*** Opening Material provided ***
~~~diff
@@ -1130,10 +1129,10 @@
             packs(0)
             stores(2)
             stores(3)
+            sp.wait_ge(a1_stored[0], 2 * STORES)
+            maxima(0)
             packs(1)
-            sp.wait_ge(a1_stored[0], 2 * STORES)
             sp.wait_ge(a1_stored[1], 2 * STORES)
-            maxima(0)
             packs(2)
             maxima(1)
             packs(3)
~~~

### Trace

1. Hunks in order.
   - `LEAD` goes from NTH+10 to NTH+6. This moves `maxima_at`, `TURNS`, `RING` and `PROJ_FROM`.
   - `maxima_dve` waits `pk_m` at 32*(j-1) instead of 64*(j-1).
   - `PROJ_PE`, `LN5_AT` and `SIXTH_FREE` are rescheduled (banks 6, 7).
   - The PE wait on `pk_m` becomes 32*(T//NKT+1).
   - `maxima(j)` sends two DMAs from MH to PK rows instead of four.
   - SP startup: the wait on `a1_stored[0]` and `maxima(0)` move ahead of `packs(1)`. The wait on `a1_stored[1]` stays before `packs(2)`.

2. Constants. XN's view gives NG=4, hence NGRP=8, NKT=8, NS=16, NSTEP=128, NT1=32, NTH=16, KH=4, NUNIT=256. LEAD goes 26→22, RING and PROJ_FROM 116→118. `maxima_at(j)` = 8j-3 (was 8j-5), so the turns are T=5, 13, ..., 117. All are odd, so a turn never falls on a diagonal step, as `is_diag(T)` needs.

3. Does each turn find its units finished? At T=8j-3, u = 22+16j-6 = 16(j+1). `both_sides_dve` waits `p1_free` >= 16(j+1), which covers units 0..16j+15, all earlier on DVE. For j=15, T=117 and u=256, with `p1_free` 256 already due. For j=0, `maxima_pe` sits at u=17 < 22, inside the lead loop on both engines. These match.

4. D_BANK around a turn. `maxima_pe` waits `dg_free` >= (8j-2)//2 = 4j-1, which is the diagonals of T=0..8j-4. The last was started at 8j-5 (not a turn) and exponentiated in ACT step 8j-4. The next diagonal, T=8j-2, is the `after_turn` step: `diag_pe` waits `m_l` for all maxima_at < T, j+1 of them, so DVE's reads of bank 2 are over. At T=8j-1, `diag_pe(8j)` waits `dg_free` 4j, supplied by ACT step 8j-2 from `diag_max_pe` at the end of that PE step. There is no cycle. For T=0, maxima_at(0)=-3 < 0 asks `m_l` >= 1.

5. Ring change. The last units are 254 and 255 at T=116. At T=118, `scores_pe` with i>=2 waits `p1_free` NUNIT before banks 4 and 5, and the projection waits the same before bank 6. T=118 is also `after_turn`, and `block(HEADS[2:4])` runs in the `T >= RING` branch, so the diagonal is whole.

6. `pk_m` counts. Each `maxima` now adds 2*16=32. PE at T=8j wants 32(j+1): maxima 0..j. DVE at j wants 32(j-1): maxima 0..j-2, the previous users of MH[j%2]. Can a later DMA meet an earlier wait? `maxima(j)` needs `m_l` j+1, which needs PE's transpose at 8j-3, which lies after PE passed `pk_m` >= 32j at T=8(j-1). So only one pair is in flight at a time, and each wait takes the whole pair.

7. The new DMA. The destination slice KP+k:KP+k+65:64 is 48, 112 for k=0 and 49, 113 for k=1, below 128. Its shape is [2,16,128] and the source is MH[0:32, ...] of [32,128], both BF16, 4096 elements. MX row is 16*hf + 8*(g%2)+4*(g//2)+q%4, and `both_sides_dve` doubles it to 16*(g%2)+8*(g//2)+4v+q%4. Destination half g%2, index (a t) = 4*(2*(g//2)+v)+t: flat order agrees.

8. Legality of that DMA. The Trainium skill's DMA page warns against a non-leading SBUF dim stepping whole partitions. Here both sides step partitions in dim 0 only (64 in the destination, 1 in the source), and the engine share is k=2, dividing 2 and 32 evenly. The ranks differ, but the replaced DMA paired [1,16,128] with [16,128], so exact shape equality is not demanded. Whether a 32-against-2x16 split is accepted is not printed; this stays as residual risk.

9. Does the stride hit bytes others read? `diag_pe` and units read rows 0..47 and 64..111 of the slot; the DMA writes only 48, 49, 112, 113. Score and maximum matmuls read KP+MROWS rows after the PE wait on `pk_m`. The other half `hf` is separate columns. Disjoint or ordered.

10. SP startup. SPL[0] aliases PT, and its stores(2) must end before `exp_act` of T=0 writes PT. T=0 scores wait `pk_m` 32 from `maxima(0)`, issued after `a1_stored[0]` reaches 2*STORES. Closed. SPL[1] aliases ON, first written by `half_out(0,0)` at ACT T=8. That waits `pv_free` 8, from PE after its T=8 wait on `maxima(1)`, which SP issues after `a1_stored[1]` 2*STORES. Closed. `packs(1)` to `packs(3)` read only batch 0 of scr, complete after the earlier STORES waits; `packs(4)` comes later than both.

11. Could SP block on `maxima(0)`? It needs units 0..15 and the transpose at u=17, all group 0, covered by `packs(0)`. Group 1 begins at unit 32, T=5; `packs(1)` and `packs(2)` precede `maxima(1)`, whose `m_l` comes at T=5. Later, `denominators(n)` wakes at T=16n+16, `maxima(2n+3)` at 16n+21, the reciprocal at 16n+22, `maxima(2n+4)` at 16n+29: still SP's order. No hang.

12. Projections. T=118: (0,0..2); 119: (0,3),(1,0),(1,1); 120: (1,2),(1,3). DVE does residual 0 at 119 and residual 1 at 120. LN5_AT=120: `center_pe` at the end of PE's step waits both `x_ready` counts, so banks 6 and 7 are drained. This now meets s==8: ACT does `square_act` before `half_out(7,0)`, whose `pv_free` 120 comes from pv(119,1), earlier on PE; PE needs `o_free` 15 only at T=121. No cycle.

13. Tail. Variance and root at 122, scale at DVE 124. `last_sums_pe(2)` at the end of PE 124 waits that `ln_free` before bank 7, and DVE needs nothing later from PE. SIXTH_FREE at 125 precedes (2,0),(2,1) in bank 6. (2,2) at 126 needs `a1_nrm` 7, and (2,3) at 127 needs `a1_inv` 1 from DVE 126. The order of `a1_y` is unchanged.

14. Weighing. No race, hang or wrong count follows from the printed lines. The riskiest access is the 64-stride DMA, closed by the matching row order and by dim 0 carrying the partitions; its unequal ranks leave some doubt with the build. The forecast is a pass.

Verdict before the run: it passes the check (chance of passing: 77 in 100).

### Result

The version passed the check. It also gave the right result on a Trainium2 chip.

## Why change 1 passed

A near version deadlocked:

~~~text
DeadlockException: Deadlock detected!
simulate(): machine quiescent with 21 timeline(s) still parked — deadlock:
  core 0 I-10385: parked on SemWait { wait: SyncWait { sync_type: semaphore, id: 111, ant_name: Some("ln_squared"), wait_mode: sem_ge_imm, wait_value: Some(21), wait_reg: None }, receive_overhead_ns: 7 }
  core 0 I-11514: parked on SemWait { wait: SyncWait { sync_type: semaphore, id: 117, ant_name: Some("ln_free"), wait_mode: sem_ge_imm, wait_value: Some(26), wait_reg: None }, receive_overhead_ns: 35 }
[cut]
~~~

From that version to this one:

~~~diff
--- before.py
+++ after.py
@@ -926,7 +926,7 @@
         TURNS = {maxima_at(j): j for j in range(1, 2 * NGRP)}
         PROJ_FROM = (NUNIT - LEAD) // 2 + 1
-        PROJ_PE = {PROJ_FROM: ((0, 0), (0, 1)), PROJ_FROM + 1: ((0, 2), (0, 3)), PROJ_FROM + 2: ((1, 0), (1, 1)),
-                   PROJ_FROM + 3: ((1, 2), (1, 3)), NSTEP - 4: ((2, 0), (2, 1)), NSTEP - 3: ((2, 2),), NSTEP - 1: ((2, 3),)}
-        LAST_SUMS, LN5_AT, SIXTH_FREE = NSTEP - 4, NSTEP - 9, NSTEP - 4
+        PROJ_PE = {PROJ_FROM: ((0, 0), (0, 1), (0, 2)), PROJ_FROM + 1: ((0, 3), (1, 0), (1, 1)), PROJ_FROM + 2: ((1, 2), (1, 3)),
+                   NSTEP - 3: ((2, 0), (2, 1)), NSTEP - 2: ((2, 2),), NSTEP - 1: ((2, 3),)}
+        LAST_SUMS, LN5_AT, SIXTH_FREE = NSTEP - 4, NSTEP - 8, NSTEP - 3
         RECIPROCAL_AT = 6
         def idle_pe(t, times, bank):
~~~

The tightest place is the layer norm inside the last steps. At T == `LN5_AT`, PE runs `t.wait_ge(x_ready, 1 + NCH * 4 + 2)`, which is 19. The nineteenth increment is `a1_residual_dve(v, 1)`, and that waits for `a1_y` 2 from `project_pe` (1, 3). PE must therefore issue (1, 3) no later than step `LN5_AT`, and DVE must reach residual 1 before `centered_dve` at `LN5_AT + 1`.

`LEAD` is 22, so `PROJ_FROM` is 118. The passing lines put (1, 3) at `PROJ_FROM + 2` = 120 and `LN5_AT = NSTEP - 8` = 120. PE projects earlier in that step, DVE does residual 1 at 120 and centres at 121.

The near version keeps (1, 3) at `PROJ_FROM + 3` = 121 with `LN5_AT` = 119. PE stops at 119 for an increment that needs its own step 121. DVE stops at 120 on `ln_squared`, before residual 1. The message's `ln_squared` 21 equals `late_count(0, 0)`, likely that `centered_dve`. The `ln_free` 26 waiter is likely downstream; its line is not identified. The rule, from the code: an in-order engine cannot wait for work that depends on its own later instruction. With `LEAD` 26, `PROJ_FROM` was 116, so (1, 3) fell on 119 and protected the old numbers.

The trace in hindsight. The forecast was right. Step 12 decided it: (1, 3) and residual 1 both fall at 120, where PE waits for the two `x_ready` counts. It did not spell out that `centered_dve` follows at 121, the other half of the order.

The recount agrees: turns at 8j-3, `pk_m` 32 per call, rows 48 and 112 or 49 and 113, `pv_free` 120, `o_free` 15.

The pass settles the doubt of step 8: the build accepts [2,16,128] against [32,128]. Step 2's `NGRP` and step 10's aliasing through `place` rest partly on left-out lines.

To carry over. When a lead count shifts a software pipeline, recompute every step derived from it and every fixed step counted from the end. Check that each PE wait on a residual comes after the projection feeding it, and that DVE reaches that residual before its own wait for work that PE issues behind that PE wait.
*** Closing Material provided ***
- What the exercise asks -
Given the records above, restate word for word only the lines starting at the one with "instead of 64*(j-1)." and ending at the one with "5. Ring change.".

- Exercise solution -
   - `maxima_dve` waits `pk_m` at 32*(j-1) instead of 64*(j-1).
   - `PROJ_PE`, `LN5_AT` and `SIXTH_FREE` are rescheduled (banks 6, 7).
   - The PE wait on `pk_m` becomes 32*(T//NKT+1).
   - `maxima(j)` sends two DMAs from MH to PK rows instead of four.
   - SP startup: the wait on `a1_stored[0]` and `maxima(0)` move ahead of `packs(1)`. The wait on `a1_stored[1]` stays before `packs(2)`.

2. Constants. XN's view gives NG=4, hence NGRP=8, NKT=8, NS=16, NSTEP=128, NT1=32, NTH=16, KH=4, NUNIT=256. LEAD goes 26→22, RING and PROJ_FROM 116→118. `maxima_at(j)` = 8j-3 (was 8j-5), so the turns are T=5, 13, ..., 117. All are odd, so a turn never falls on a diagonal step, as `is_diag(T)` needs.

3. Does each turn find its units finished? At T=8j-3, u = 22+16j-6 = 16(j+1). `both_sides_dve` waits `p1_free` >= 16(j+1), which covers units 0..16j+15, all earlier on DVE. For j=15, T=117 and u=256, with `p1_free` 256 already due. For j=0, `maxima_pe` sits at u=17 < 22, inside the lead loop on both engines. These match.

4. D_BANK around a turn. `maxima_pe` waits `dg_free` >= (8j-2)//2 = 4j-1, which is the diagonals of T=0..8j-4. The last was started at 8j-5 (not a turn) and exponentiated in ACT step 8j-4. The next diagonal, T=8j-2, is the `after_turn` step: `diag_pe` waits `m_l` for all maxima_at < T, j+1 of them, so DVE's reads of bank 2 are over. At T=8j-1, `diag_pe(8j)` waits `dg_free` 4j, supplied by ACT step 8j-2 from `diag_max_pe` at the end of that PE step. There is no cycle. For T=0, maxima_at(0)=-3 < 0 asks `m_l` >= 1.

5. Ring change. The last units are 254 and 255 at T=116. At T=118, `scores_pe` with i>=2 waits `p1_free` NUNIT before banks 4 and 5, and the projection waits the same before bank 6. T=118 is also `after_turn`, and `block(HEADS[2:4])` runs in the `T >= RING` branch, so the diagonal is whole.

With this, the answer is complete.